September 20, 2000

Shower Aerobics

Taking a shower here in my apartment is a study in contortion and speed. First, you turn on the shower. Now go make a cup of coffee, have a smoke, surf the web. Return to bathroom to see if hot water has found it's way up 11 flights yet. Usually it hasn't, so return to computer room for second cup of coffee and relax. Try not to fall asleep. Check again, and we'll assume for the sake of brevity that there is in fact hot water now.

You must make sure that you have everything within arms reach and that you can in fact find and identify everything in the shower with your eyes closed. Remove shower head from upper holder on the wall and start to rinse off. While doing this, try not to drop shower head due to the extreme temperature changes that will be taking place in the next 3.5 seconds. Replace shower head in upper holder. It's time to wash your face. Hold the washcloth 1" away from the spray of water in silly attempt to actually get washcloth wet. Decide that a damp washcloth is OK, maybe you can just exfoliate while you wash your face. Proceed to wash face, and with eyes closed, try to find dribble of water from shower head to see if the water is either too hot or too cold to rinse. Try to figure out pattern of hot/cold that is occuring. Find shower head with free hand, drop washcloth. Attempt to not burn/freeze face while rinsing soap off. Rinse eyes again just to be sure. Open eyes and curse water pressure. Wonder if trying to rinse soap out of eyes with water that you aren't even supposed to drink is bad.

Prepare to wash hair. Now, I have LONG hair, almost down to my waist. Attempt to dance around shower's dribble of hot/cold/hot/hot/cold water and attempt to wet hair. Decide that shampoo is kinda wet, maybe this will work. Get some kind of lather going. Take shower head off upper holder and attempt to rinse. Cry because it is making soap dribble down into your eyes. Lean over and try to rinse soap out of underside of hair. Get ears full of water and soap. Wonder if conditioner is as effective if there's a tad bit of shampoo in your hair still. Move shower head down to lower holder so that knees get clean. Put conditioner in hair. Vaguely wonder if pear scented shampoo goes with vanilla soap.
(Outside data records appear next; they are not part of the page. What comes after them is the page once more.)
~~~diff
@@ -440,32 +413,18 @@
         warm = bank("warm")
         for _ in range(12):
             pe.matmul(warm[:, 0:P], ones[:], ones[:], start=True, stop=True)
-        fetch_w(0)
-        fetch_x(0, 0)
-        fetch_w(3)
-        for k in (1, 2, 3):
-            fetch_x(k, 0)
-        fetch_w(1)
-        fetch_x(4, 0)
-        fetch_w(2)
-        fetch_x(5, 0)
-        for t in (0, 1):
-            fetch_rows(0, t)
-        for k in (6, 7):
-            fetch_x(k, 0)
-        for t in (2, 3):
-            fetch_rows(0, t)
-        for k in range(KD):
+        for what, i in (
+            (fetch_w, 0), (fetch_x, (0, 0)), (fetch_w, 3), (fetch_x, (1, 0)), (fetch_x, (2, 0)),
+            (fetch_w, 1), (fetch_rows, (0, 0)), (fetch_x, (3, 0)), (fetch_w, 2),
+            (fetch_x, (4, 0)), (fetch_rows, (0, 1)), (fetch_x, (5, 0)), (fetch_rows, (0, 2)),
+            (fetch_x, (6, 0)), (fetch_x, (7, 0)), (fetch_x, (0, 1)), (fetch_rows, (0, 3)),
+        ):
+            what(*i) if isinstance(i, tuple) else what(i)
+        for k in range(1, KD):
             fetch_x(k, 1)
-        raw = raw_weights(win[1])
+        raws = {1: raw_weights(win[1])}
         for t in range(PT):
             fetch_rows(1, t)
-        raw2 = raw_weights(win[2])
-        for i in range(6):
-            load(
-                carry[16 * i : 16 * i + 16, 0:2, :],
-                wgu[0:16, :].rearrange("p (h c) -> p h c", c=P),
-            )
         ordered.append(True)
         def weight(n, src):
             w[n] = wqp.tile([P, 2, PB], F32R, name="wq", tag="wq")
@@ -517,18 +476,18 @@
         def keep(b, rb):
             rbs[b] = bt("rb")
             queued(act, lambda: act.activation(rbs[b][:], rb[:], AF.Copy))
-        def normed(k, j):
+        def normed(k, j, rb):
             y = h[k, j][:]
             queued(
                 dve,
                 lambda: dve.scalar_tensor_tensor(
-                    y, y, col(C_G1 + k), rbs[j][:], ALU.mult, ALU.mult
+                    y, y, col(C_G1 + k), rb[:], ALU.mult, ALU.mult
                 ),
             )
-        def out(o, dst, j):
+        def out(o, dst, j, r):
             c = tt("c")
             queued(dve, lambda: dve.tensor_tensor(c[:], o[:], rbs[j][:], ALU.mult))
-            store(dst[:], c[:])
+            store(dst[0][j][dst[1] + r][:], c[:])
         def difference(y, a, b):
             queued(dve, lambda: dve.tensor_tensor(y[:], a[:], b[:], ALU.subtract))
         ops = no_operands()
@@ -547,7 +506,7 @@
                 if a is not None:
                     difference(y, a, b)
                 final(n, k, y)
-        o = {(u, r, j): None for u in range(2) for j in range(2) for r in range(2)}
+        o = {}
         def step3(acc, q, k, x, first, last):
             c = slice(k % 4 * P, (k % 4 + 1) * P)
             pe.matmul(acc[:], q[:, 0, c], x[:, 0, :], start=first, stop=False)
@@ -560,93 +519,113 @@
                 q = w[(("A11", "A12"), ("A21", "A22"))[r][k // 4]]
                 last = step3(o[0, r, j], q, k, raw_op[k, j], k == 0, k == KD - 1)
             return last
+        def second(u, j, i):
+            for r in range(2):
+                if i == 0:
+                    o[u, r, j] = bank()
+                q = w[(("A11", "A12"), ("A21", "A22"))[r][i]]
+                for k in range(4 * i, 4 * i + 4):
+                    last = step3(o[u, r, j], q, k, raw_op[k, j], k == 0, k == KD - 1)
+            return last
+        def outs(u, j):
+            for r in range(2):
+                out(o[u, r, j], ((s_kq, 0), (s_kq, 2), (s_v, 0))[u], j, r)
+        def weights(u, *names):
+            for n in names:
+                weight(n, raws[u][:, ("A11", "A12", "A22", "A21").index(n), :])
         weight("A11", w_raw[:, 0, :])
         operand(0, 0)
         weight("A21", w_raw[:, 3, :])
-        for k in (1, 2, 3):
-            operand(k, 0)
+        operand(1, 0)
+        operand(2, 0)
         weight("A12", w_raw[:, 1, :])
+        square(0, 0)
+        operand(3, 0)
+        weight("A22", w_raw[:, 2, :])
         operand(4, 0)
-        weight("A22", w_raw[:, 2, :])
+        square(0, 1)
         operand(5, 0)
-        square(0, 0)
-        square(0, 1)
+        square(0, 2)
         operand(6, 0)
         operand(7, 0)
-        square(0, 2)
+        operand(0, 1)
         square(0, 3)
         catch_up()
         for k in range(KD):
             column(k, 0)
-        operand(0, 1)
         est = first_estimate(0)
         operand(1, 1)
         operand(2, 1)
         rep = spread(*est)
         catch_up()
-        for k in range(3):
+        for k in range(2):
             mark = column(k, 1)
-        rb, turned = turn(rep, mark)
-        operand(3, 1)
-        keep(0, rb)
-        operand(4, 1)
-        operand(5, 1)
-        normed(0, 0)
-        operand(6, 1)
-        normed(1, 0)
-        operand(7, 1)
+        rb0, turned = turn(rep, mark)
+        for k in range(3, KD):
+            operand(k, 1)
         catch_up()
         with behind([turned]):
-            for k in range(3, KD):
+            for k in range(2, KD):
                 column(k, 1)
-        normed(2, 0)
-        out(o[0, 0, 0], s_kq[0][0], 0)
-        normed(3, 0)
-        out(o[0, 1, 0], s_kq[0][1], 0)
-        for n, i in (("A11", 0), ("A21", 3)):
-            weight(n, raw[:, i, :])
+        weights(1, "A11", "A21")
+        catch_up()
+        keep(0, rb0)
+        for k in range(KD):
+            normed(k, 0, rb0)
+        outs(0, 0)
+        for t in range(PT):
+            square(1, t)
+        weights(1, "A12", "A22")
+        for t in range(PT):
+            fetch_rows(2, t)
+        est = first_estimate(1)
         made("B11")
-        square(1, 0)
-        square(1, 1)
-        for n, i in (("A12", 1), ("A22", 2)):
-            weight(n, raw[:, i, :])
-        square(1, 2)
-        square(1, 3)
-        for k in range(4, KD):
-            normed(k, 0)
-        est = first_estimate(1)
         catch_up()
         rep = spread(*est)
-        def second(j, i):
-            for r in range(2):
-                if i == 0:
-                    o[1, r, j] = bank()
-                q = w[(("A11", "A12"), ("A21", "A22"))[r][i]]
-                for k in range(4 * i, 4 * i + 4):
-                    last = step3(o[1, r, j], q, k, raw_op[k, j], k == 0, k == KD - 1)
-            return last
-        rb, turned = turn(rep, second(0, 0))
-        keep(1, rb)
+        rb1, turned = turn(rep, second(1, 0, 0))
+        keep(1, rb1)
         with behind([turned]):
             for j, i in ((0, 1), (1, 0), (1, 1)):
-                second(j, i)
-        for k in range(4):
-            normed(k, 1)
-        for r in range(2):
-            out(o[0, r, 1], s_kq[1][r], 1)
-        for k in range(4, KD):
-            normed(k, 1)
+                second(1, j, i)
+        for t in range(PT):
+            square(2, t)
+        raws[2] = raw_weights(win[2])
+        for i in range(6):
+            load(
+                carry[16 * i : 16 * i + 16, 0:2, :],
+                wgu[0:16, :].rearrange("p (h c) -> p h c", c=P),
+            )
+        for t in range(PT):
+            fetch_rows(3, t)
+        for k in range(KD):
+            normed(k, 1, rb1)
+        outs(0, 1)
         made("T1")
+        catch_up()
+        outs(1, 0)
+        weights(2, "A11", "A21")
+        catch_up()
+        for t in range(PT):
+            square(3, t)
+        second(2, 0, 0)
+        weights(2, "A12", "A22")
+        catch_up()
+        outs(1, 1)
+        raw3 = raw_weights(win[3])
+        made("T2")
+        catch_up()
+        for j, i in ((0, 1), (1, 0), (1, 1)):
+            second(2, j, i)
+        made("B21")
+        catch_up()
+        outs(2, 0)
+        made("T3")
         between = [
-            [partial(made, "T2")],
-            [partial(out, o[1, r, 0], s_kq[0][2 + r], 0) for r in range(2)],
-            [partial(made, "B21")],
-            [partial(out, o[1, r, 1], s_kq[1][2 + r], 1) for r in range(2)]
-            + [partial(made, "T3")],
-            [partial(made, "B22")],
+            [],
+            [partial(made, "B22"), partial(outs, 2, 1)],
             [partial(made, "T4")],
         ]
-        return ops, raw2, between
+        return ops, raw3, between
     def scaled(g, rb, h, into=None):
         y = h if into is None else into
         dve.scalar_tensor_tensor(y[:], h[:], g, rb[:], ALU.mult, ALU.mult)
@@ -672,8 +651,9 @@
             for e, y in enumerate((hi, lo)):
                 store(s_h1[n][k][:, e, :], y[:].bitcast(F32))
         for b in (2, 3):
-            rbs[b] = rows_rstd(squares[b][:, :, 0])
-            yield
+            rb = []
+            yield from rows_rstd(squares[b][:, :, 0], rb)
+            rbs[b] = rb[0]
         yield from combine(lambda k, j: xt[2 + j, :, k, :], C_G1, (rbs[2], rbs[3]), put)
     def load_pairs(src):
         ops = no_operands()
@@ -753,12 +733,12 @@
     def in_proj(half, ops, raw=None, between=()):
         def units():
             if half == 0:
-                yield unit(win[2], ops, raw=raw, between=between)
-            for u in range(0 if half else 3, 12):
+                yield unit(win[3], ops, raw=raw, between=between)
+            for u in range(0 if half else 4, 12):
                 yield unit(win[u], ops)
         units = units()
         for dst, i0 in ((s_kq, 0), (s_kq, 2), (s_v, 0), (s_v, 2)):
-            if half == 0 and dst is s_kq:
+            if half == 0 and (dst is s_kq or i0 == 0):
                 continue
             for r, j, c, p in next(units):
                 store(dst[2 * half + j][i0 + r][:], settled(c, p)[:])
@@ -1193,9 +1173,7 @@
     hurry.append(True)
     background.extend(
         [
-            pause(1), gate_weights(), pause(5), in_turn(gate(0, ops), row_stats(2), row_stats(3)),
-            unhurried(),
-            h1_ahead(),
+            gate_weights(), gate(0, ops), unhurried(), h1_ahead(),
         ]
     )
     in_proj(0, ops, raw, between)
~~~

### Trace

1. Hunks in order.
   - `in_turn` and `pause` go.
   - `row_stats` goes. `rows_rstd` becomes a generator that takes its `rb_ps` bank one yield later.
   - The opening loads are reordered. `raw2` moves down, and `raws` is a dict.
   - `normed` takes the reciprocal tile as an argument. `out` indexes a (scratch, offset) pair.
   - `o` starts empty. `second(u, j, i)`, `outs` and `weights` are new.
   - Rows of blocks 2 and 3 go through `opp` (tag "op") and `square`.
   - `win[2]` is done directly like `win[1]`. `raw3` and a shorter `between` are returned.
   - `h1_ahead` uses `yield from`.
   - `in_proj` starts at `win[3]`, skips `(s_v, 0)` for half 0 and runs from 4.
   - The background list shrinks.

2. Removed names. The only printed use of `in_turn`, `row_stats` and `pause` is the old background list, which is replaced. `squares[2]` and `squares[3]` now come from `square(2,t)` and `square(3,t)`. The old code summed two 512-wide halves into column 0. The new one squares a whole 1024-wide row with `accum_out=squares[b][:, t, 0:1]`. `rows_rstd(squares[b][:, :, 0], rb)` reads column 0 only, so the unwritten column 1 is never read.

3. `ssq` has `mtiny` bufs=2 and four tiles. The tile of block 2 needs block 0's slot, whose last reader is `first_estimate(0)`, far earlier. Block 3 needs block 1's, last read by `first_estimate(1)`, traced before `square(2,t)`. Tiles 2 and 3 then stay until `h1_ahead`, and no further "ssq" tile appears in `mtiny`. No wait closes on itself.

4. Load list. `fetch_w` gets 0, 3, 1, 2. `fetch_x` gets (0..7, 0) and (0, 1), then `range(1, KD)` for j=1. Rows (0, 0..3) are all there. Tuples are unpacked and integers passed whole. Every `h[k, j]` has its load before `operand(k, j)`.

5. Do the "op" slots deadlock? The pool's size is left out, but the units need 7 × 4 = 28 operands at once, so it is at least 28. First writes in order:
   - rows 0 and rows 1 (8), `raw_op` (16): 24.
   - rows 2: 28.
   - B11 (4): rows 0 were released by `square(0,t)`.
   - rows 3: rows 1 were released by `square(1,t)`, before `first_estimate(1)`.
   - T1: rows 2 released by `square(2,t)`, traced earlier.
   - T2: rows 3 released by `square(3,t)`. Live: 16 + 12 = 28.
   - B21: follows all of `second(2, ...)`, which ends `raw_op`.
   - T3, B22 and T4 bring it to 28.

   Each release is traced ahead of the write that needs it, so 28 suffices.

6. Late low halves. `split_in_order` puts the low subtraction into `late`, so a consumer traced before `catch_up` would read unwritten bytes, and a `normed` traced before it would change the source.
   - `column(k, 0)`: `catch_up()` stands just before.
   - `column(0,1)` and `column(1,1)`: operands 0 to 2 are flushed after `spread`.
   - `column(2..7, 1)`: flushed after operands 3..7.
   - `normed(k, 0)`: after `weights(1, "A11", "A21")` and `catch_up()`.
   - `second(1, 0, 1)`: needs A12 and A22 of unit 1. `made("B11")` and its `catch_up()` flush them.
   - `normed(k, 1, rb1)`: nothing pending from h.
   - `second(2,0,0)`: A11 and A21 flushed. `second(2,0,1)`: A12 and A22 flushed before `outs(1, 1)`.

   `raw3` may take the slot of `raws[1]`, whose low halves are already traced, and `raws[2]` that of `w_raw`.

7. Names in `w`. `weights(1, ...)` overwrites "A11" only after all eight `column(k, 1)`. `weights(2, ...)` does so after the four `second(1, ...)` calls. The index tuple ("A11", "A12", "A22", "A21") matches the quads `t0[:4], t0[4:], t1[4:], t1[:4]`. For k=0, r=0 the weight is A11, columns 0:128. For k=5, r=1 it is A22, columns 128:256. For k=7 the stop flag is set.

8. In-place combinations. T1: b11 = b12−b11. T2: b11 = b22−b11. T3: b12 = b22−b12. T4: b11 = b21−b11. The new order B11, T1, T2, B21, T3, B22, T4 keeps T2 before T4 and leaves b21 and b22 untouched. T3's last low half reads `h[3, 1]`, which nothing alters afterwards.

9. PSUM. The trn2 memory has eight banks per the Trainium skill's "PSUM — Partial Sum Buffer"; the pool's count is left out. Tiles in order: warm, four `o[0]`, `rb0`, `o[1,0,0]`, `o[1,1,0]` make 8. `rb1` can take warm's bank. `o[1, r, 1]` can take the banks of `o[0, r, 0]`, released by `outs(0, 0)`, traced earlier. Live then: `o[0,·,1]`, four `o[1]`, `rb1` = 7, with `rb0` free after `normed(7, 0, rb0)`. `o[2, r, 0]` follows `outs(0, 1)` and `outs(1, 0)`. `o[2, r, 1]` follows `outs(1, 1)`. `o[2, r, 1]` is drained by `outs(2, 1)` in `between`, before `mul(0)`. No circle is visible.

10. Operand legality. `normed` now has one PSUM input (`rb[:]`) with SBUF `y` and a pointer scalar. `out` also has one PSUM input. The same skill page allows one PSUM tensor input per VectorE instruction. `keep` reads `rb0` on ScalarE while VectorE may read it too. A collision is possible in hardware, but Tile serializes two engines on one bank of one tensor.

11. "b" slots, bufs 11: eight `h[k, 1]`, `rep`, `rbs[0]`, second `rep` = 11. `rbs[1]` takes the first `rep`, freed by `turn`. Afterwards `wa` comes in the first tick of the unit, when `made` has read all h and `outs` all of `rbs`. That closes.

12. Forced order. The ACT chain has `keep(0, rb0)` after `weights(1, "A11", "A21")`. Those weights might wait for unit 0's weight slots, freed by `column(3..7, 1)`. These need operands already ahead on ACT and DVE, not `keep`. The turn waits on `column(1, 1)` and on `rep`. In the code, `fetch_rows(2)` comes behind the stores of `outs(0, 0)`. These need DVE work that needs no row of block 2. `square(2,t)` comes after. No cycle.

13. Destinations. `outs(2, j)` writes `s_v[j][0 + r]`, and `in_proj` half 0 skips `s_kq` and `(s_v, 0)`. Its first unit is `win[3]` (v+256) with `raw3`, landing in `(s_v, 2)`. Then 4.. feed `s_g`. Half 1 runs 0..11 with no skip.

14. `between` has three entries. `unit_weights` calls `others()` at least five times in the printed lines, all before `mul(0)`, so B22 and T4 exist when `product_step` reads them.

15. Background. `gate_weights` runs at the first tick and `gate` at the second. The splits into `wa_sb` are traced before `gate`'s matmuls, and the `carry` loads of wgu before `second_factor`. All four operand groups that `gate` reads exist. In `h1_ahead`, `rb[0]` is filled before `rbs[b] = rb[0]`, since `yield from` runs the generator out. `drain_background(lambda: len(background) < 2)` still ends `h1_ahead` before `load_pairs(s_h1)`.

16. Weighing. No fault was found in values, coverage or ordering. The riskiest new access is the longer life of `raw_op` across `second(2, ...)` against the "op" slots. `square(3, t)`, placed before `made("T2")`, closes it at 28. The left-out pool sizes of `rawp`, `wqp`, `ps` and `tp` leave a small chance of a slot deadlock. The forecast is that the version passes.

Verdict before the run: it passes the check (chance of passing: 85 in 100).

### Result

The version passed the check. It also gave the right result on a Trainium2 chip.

Time to shave! Do the pits first, those are easy. Lather, shave, then either burn/freeze pits since you've completely lost the rhythm of the hot/cold thing happening this morning. Lather one leg while trying to keep it propped up on the 1/2" ledge closest to the wall. Attempt to shave with a razor filled with shaving cream since dribble of water is coming at a slower pace now. Decide that "knees down" is good enough and move on to next leg. Repeat with remaining leg. Stand in shower and wonder how you are supposed to rinse shaving cream off with what seems to be the equivalent of a dollar store water pistol. Try not to have nervous breakdown then and there. Find washcloth that you previously dropped, it is now full of water. Attempt to 'rinse' both legs with what little water you have and the accompanying washcloth. Retrieve shower scrunchy from hanging spot. Sniff to make sure husband hasn't been using it with his icky boy-soap. Lather scrunchy with nummy-smelling girl-soap. Wash body. Turn shower off so that water is coming out of faucet. Rinse scrunchy. Wonder why there are no extreme temperature changes while doing this. Consider your luck changing. Turn shower on again. Try not to rip off shower curtain when stream of water the temperature of which MUST be close to boiling, hits you. Remove shower head and start to rinse body. Wonder if you can get carpal tunnel syndrome from wrist-flicking shower head on/off your body trying not to burn yourself. Fiddle with water temperature on knob. Make as cool as possible but warm enough to stand under. Replace shower head in upper holder. Attempt to rinse conditioner from hair. Try not to slip in tub as you run back and forth between the warm/freezing water. Take shower head and try to rinse underside of hair. Find water pressure return just as your are rinsing the hairline at your forehead. Wonder if inhaling water you aren't supposed to drink is as bad as drinking it. Recover to find water pressure gone again. Rinse top of head again "just to be sure". Turn off water, wrap hair in towel, step out of shower, wrap body in towel, sit on side of tub. Decide you need a nap.